O Primeiro-Ministro afirmou, no dia 03 de abril, que as medidas tarifárias anunciadas pelo Presidente dos Estados Unidos da América (EUA), Donald Trump, “não representam, pelo menos por agora, razões de preocupação para o país”.

“As tarifas não vão incidir sobre as remessas de emigrantes, seguramente. Isto é mais de relações comerciais, Cabo Verde não tem relações comerciais intensas de importação e exportação com os Estados Unidos”, alegou.

Se é verdade que as relações comerciais entre Cabo Verde e os EUA são residuais, já não é verdade que, indiretamente, o país não vai ser afetado pelo caos tarifário criado pelo Trump, como veremos a seguir.

Trump anunciou a 2 de abril novas taxas aduaneiras (chamadas de “tarifas recíprocas”), sobretudo dirigidas a dezenas de nações que apresentam excedentes comerciais significativos com os EUA, incluindo um imposto de 34% sobre as importações da China e 20% sobre a União Europeia. Para além disso, impôs uma taxa-base de 10% sobre as importações de todos os países.

A medida provocou um autêntico descalabro nas bolsas mundiais e algum desgaste político ao Presidente. Na sequência, Trump recuou, anunciando a 9 de abril a decisão de suspender por 90 dias a aplicação das “tarifas recíprocas” contra a maioria dos países, com exceção da China. Este país viu, entretanto, a tarifa aumentada para 145%, tendo retaliado, subindo a tarifa sobre produtos norte-americanos para 125%. 

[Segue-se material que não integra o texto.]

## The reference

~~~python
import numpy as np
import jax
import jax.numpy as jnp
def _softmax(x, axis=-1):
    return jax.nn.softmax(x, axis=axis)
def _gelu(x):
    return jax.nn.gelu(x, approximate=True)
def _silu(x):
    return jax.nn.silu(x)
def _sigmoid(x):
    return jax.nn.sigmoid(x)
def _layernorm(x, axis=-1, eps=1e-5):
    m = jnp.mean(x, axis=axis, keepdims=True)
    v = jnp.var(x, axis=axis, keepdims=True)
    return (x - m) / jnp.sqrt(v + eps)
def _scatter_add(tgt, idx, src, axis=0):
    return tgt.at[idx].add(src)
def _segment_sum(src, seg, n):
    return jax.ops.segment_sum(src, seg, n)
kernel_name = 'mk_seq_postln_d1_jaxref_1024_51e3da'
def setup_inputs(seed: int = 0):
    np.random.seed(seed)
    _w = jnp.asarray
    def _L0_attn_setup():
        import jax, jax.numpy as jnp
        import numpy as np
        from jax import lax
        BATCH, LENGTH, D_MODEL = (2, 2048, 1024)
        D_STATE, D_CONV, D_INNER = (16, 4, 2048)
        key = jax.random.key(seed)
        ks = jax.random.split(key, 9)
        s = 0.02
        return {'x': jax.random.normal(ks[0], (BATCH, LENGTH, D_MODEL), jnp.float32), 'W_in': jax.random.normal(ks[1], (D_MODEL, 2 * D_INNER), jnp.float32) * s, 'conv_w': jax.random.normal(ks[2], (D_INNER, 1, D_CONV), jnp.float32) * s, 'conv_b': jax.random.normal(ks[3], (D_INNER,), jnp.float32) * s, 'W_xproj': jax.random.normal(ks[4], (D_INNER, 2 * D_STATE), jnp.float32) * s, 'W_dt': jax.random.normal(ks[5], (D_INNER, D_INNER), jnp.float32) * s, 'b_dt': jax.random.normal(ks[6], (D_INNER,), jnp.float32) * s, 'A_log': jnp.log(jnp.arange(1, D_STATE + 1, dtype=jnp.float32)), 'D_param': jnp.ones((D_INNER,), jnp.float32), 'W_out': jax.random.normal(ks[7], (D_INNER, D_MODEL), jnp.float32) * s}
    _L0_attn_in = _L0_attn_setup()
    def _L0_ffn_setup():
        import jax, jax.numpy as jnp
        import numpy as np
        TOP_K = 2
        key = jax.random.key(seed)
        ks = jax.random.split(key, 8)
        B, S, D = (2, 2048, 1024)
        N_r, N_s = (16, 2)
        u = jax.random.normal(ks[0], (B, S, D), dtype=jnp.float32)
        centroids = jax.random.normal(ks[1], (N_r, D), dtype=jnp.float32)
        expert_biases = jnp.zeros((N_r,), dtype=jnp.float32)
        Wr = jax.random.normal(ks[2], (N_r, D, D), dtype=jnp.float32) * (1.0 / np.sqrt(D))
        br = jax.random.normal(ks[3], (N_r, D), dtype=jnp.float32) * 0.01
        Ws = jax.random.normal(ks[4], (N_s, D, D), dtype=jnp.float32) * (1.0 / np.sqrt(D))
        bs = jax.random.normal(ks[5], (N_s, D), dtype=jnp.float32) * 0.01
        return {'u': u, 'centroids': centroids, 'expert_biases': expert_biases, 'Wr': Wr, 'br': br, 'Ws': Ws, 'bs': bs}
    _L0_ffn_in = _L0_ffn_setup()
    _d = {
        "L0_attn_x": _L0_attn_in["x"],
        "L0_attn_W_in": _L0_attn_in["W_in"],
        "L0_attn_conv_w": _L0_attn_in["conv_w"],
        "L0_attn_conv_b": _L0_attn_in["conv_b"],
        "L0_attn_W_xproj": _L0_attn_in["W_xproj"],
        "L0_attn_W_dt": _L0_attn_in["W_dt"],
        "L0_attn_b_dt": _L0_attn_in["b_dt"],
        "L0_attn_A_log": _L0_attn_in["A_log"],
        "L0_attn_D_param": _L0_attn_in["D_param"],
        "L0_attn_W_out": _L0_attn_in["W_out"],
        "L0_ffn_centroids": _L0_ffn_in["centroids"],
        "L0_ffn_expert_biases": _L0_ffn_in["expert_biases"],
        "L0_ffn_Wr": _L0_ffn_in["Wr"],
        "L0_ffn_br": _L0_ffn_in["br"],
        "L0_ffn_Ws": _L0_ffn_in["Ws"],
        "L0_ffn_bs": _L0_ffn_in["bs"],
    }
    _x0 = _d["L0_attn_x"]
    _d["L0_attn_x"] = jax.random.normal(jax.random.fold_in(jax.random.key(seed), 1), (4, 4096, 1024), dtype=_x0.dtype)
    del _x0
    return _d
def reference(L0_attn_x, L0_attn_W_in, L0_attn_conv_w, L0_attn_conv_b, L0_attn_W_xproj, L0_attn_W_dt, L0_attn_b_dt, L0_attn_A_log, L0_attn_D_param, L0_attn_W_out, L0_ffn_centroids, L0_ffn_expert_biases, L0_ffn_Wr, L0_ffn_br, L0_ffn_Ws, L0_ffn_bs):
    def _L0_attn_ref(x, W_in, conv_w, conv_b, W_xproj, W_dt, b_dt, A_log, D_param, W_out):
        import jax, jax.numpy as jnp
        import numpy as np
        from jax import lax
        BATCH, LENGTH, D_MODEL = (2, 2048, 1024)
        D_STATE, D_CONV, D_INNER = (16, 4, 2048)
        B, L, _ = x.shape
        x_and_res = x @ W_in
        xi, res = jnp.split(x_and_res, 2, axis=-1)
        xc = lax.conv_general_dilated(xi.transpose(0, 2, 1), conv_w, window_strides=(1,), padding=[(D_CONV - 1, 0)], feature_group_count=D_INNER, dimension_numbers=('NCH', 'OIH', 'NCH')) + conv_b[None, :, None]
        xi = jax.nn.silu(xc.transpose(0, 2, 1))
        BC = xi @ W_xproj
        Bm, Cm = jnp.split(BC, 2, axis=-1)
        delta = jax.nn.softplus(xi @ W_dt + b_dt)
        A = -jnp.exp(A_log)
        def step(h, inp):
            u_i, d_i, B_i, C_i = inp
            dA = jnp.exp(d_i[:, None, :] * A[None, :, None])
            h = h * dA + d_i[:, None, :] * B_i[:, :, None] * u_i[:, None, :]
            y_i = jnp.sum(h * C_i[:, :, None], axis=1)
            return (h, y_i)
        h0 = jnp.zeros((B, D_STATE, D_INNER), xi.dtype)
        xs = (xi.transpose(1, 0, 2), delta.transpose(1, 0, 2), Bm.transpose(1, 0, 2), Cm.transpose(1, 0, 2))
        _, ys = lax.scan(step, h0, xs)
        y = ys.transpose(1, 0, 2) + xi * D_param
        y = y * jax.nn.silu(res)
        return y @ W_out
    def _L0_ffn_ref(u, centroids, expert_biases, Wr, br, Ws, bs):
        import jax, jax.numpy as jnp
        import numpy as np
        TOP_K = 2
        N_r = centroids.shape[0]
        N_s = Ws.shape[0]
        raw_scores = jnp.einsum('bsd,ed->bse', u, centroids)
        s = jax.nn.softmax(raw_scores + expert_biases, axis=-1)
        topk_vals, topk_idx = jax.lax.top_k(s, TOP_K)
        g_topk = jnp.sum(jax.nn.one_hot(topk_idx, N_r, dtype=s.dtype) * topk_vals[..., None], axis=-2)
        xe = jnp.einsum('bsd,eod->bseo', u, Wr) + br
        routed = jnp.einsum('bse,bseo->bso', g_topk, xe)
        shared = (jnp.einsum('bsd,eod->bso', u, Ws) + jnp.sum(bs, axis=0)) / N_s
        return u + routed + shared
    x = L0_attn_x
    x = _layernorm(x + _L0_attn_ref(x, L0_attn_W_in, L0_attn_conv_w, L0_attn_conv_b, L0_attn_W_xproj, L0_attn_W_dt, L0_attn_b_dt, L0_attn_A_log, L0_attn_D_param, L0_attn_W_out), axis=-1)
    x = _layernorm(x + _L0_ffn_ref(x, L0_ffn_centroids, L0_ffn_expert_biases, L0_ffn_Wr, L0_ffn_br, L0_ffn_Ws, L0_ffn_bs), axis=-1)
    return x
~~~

Segundo conceituados especialistas, o “Dia da Libertação”, como Trump designou o dia do anúncio das tarifas, a saraivada de taxas aduaneiras norte-americanas, associada à extraordinária imprevisibilidade de Trump, vai arrefecer a economia e aumentar a inflação um pouco por todo o mundo, o que lhes faz temer uma recessão tanto nos EUA como a nível global.

Na verdade, quando uma economia de grande dimensão, como a dos EUA, impõe tarifas alfandegárias significativas sobre bens importados, ocorre, de forma imediata, um aumento dos preços internos desses produtos, desencadeando pressões inflacionistas e criando efeitos recessivos abrangentes. 

A partir da implementação das novas tarifas impostas pelo governo Trump, tem-se registado um conjunto de efeitos que transcendem as fronteiras dos EUA e atingem, de forma direta ou indireta, várias economias abertas e interligadas.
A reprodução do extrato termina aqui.